▶ What is required
Report back each line of the records that contains the string "ACTIVATE".

(Records from a data collection)
#####

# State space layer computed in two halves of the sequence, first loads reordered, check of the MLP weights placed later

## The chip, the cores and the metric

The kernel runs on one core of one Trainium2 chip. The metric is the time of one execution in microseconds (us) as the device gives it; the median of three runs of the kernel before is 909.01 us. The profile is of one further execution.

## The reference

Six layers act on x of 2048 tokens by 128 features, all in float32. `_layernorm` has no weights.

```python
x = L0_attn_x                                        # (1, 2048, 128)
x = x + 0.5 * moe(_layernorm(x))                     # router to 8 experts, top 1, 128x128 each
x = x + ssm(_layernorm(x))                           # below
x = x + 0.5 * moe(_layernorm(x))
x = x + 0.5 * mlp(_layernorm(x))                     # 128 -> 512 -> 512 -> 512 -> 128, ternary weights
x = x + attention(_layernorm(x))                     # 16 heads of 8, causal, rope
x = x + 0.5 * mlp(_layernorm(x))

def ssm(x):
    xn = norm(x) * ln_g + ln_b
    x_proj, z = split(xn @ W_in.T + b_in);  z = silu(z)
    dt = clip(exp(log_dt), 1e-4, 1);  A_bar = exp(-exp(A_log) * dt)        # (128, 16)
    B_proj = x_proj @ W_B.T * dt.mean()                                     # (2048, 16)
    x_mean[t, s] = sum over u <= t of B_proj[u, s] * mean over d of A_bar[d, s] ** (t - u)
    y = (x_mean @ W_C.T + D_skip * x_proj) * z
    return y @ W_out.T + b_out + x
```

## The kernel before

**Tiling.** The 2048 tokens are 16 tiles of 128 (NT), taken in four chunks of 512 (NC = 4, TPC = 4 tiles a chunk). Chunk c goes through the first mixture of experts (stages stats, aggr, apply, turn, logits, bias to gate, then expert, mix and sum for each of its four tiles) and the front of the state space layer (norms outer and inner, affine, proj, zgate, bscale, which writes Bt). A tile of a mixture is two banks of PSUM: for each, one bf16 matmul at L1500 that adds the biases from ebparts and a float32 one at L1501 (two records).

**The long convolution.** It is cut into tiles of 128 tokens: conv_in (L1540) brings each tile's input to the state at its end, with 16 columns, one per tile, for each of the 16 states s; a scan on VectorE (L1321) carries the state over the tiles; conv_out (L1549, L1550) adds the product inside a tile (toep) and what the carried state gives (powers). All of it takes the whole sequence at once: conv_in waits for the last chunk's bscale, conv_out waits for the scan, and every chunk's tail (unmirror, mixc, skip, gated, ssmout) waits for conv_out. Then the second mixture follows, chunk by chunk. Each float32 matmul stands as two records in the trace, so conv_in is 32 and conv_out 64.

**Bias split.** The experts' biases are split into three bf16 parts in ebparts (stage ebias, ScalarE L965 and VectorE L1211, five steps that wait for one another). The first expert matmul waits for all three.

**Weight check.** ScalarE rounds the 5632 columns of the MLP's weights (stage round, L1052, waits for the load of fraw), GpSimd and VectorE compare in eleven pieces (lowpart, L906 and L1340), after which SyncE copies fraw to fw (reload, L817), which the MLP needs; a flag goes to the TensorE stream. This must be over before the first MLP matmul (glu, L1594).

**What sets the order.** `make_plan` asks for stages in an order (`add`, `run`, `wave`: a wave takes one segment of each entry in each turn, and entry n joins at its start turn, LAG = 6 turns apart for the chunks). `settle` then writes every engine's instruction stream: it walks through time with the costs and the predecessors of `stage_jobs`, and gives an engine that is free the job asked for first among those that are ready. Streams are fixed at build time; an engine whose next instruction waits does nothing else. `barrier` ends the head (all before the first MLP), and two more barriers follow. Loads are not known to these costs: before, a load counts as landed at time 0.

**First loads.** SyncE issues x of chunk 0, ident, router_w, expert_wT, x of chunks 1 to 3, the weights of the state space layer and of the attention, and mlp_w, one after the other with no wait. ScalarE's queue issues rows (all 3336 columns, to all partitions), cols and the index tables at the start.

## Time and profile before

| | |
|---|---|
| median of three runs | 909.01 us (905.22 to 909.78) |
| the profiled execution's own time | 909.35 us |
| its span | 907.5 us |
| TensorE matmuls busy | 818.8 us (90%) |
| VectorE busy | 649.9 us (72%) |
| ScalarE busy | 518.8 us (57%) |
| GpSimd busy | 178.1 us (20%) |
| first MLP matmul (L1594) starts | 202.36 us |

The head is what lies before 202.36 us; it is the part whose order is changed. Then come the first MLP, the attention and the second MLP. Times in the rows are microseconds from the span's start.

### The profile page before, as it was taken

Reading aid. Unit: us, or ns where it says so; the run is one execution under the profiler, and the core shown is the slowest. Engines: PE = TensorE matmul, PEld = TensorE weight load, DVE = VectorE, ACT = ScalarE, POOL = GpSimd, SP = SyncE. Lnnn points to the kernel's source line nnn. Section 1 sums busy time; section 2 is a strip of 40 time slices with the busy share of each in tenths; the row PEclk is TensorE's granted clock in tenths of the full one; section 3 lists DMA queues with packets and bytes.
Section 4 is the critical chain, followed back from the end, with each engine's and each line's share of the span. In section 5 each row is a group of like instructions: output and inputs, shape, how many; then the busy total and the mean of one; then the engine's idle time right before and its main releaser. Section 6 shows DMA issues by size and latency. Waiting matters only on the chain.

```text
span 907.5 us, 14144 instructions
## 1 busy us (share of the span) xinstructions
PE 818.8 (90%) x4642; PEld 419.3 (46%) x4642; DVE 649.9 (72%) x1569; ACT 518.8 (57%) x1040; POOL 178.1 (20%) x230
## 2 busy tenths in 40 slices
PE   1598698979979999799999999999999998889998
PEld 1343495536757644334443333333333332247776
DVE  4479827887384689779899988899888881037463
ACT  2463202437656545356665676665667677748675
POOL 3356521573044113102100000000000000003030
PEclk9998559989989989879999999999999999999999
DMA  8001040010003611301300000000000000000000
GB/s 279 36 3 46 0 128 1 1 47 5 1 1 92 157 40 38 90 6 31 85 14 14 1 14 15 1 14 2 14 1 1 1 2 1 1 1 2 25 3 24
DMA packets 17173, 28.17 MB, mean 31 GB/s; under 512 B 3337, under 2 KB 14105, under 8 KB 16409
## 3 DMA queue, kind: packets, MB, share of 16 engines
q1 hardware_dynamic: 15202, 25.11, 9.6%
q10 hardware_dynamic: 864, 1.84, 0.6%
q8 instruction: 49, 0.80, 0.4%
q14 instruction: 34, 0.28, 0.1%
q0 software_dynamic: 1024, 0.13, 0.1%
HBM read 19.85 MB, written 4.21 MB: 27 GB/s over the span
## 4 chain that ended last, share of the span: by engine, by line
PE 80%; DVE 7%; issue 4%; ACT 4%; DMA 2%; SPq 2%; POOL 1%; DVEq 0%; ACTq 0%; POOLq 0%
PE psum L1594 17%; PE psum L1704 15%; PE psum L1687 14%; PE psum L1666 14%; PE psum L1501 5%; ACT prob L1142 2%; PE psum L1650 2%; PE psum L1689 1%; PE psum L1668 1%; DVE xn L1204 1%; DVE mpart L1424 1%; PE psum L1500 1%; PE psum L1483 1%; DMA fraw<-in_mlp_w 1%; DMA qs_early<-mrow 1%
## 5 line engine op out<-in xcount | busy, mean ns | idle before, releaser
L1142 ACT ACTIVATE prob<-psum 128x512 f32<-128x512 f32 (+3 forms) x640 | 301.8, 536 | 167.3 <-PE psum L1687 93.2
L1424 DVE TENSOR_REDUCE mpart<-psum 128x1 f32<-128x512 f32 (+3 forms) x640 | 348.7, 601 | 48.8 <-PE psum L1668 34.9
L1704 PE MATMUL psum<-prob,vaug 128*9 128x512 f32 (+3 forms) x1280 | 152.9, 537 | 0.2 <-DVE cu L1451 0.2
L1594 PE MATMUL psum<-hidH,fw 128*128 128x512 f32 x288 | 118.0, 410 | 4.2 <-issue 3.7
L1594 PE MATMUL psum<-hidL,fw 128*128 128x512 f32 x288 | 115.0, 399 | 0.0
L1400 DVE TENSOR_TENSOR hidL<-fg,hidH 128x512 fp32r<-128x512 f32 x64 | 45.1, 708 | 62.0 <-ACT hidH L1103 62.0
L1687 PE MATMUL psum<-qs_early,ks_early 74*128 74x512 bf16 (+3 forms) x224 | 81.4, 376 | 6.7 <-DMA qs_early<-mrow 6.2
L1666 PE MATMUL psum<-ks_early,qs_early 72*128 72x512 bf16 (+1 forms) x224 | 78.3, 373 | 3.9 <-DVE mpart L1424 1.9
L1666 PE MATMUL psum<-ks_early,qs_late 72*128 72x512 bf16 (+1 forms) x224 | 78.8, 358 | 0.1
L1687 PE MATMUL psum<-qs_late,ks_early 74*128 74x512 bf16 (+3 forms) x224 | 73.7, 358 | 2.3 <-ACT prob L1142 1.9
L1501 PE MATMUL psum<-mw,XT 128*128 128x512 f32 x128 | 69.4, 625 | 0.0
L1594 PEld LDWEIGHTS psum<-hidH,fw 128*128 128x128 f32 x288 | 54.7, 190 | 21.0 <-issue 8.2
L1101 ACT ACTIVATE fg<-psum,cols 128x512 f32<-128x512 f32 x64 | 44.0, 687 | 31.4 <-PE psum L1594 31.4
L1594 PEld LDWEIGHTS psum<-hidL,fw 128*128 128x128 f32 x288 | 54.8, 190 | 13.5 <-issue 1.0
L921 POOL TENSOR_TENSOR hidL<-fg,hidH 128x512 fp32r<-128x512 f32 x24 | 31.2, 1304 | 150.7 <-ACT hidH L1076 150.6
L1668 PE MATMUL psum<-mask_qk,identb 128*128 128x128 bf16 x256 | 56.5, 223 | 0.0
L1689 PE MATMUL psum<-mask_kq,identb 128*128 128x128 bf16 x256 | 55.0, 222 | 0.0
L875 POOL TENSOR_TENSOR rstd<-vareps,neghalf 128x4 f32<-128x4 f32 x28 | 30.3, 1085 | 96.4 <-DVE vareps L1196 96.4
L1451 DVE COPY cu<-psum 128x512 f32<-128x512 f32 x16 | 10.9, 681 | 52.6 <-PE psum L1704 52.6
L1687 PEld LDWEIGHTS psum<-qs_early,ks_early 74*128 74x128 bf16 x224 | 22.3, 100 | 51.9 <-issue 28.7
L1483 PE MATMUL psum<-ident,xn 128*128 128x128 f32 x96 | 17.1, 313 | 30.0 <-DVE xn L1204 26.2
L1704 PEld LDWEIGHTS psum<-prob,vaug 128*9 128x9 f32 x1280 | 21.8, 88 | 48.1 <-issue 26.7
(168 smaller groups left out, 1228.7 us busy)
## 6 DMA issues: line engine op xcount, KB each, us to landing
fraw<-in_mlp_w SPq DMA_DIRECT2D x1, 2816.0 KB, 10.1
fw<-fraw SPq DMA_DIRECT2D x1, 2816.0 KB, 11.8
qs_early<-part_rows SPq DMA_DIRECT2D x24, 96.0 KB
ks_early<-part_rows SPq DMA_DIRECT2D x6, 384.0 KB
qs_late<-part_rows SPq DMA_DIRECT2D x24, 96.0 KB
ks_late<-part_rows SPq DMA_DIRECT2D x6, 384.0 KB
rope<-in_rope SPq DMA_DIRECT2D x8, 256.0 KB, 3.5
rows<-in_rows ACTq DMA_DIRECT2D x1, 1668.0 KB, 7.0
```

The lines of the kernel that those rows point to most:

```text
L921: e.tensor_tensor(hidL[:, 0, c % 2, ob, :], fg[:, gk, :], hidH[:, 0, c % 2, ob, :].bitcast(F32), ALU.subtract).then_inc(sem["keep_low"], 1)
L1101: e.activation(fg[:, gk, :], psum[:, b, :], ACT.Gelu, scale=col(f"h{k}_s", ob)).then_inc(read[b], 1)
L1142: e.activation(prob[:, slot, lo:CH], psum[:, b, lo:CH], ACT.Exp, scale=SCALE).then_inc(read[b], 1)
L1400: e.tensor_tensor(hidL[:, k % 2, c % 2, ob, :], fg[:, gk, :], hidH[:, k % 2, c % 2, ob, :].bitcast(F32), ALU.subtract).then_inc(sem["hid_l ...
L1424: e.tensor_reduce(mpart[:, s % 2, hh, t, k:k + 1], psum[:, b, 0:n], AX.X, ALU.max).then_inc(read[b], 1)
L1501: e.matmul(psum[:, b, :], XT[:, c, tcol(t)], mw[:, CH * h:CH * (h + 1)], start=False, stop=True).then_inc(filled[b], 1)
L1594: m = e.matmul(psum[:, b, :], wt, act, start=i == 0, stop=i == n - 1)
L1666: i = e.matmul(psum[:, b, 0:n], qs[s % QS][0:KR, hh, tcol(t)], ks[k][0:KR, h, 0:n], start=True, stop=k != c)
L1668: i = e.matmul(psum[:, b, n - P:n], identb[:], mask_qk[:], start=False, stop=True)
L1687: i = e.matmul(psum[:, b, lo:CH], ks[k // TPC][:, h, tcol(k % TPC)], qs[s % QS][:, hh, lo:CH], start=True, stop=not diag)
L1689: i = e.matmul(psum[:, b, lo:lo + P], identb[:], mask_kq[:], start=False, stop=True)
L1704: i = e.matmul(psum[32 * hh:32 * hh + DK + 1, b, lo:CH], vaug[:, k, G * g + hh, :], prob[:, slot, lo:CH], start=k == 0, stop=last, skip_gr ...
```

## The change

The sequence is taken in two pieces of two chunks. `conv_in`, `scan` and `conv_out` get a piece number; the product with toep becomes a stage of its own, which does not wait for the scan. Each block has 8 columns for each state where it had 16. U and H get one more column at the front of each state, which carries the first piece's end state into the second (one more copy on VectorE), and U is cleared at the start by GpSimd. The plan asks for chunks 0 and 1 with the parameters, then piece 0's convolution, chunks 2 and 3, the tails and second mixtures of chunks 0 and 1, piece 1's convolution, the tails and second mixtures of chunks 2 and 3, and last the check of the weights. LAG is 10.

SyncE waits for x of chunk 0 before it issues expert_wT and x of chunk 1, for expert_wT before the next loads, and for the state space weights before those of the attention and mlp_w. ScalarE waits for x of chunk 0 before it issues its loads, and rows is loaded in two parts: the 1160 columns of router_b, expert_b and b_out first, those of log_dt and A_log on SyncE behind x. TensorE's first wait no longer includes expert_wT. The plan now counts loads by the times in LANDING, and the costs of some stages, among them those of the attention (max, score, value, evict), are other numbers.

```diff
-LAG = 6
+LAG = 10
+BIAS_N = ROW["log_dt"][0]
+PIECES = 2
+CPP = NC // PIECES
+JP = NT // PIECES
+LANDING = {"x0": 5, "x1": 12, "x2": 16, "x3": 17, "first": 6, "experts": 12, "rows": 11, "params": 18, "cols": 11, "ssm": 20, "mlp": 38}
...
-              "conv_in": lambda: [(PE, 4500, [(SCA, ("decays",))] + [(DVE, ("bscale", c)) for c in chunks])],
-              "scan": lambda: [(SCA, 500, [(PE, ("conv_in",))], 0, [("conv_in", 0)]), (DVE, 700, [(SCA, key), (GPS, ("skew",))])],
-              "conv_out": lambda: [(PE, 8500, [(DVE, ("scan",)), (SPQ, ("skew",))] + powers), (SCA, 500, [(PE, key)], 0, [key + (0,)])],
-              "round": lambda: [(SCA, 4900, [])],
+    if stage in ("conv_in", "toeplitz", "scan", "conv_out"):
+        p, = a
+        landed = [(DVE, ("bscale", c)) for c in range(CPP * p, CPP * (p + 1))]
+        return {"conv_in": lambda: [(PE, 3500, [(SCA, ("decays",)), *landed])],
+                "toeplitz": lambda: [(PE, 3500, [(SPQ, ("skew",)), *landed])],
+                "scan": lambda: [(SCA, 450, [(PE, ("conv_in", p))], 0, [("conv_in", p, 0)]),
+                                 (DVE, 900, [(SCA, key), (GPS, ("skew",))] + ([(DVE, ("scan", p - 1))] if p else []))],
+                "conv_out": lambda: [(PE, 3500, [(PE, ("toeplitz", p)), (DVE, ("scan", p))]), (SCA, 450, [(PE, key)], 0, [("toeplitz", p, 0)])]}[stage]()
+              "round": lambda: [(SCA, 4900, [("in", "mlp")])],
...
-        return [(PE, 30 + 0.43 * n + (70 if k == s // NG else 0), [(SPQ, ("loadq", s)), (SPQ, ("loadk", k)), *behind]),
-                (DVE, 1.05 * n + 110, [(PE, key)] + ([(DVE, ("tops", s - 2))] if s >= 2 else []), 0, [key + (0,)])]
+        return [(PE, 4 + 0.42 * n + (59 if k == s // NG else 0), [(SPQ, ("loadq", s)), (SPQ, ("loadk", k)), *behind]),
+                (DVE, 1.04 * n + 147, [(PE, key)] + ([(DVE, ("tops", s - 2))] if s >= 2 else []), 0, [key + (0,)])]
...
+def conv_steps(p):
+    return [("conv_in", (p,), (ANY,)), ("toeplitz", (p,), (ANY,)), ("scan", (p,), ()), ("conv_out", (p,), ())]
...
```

#####

▶ Solution for this task
L1142 ACT ACTIVATE prob<-psum 128x512 f32<-128x512 f32 (+3 forms) x640 | 301.8, 536 | 167.3 <-PE psum L1687 93.2
L1101 ACT ACTIVATE fg<-psum,cols 128x512 f32<-128x512 f32 x64 | 44.0, 687 | 31.4 <-PE psum L1594 31.4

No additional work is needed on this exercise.